Input:

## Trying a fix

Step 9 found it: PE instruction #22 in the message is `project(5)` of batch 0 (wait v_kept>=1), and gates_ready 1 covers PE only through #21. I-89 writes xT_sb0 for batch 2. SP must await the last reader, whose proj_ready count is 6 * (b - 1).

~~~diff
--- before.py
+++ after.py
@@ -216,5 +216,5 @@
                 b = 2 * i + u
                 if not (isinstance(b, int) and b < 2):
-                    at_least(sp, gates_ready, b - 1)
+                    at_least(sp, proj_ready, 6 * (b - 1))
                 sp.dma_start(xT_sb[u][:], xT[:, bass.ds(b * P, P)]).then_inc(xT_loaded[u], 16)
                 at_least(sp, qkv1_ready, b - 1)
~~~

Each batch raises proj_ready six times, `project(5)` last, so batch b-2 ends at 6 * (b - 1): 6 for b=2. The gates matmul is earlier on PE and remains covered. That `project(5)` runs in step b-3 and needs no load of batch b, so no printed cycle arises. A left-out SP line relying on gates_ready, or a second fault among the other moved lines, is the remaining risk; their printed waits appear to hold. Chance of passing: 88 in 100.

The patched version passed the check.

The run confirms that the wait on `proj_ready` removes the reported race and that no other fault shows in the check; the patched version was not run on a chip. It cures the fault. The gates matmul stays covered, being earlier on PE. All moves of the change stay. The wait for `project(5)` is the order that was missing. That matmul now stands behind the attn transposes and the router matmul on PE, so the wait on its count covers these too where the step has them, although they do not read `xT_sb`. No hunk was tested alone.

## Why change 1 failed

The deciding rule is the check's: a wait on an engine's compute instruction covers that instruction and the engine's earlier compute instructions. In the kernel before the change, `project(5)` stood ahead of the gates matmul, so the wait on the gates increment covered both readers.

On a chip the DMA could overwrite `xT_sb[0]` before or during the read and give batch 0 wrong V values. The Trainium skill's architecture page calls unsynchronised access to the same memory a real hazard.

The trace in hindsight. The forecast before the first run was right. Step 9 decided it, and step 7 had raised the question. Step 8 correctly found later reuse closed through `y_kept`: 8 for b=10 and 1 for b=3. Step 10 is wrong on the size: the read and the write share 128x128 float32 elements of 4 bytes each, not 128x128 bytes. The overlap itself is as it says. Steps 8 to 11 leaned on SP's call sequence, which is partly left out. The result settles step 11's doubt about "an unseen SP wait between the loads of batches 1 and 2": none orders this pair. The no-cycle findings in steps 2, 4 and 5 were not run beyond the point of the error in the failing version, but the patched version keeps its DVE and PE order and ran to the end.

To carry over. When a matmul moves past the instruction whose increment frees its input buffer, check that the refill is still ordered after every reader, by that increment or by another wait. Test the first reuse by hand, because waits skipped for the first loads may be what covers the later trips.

Activity:
Make an exact copy of every record in the listing.

The answer:
## Trying a fix

Step 9 found it: PE instruction #22 in the message is `project(5)` of batch 0 (wait v_kept>=1), and gates_ready 1 covers PE only through #21. I-89 writes xT_sb0 for batch 2. SP must await the last reader, whose proj_ready count is 6 * (b - 1).

~~~diff
--- before.py
+++ after.py
@@ -216,5 +216,5 @@
                 b = 2 * i + u
                 if not (isinstance(b, int) and b < 2):
-                    at_least(sp, gates_ready, b - 1)
+                    at_least(sp, proj_ready, 6 * (b - 1))
                 sp.dma_start(xT_sb[u][:], xT[:, bass.ds(b * P, P)]).then_inc(xT_loaded[u], 16)
                 at_least(sp, qkv1_ready, b - 1)
~~~

Each batch raises proj_ready six times, `project(5)` last, so batch b-2 ends at 6 * (b - 1): 6 for b=2. The gates matmul is earlier on PE and remains covered. That `project(5)` runs in step b-3 and needs no load of batch b, so no printed cycle arises. A left-out SP line relying on gates_ready, or a second fault among the other moved lines, is the remaining risk; their printed waits appear to hold. Chance of passing: 88 in 100.

The patched version passed the check.

The run confirms that the wait on `proj_ready` removes the reported race and that no other fault shows in the check; the patched version was not run on a chip. It cures the fault. The gates matmul stays covered, being earlier on PE. All moves of the change stay. The wait for `project(5)` is the order that was missing. That matmul now stands behind the attn transposes and the router matmul on PE, so the wait on its count covers these too where the step has them, although they do not read `xT_sb`. No hunk was tested alone.

## Why change 1 failed

The deciding rule is the check's: a wait on an engine's compute instruction covers that instruction and the engine's earlier compute instructions. In the kernel before the change, `project(5)` stood ahead of the gates matmul, so the wait on the gates increment covered both readers.

On a chip the DMA could overwrite `xT_sb[0]` before or during the read and give batch 0 wrong V values. The Trainium skill's architecture page calls unsynchronised access to the same memory a real hazard.

The trace in hindsight. The forecast before the first run was right. Step 9 decided it, and step 7 had raised the question. Step 8 correctly found later reuse closed through `y_kept`: 8 for b=10 and 1 for b=3. Step 10 is wrong on the size: the read and the write share 128x128 float32 elements of 4 bytes each, not 128x128 bytes. The overlap itself is as it says. Steps 8 to 11 leaned on SP's call sequence, which is partly left out. The result settles step 11's doubt about "an unseen SP wait between the loads of batches 1 and 2": none orders this pair. The no-cycle findings in steps 2, 4 and 5 were not run beyond the point of the error in the failing version, but the patched version keeps its DVE and PE order and ran to the end.

To carry over. When a matmul moves past the instruction whose increment frees its input buffer, check that the refill is still ordered after every reader, by that increment or by another wait. Test the first reuse by hand, because waits skipped for the first loads may be what covers the later trips.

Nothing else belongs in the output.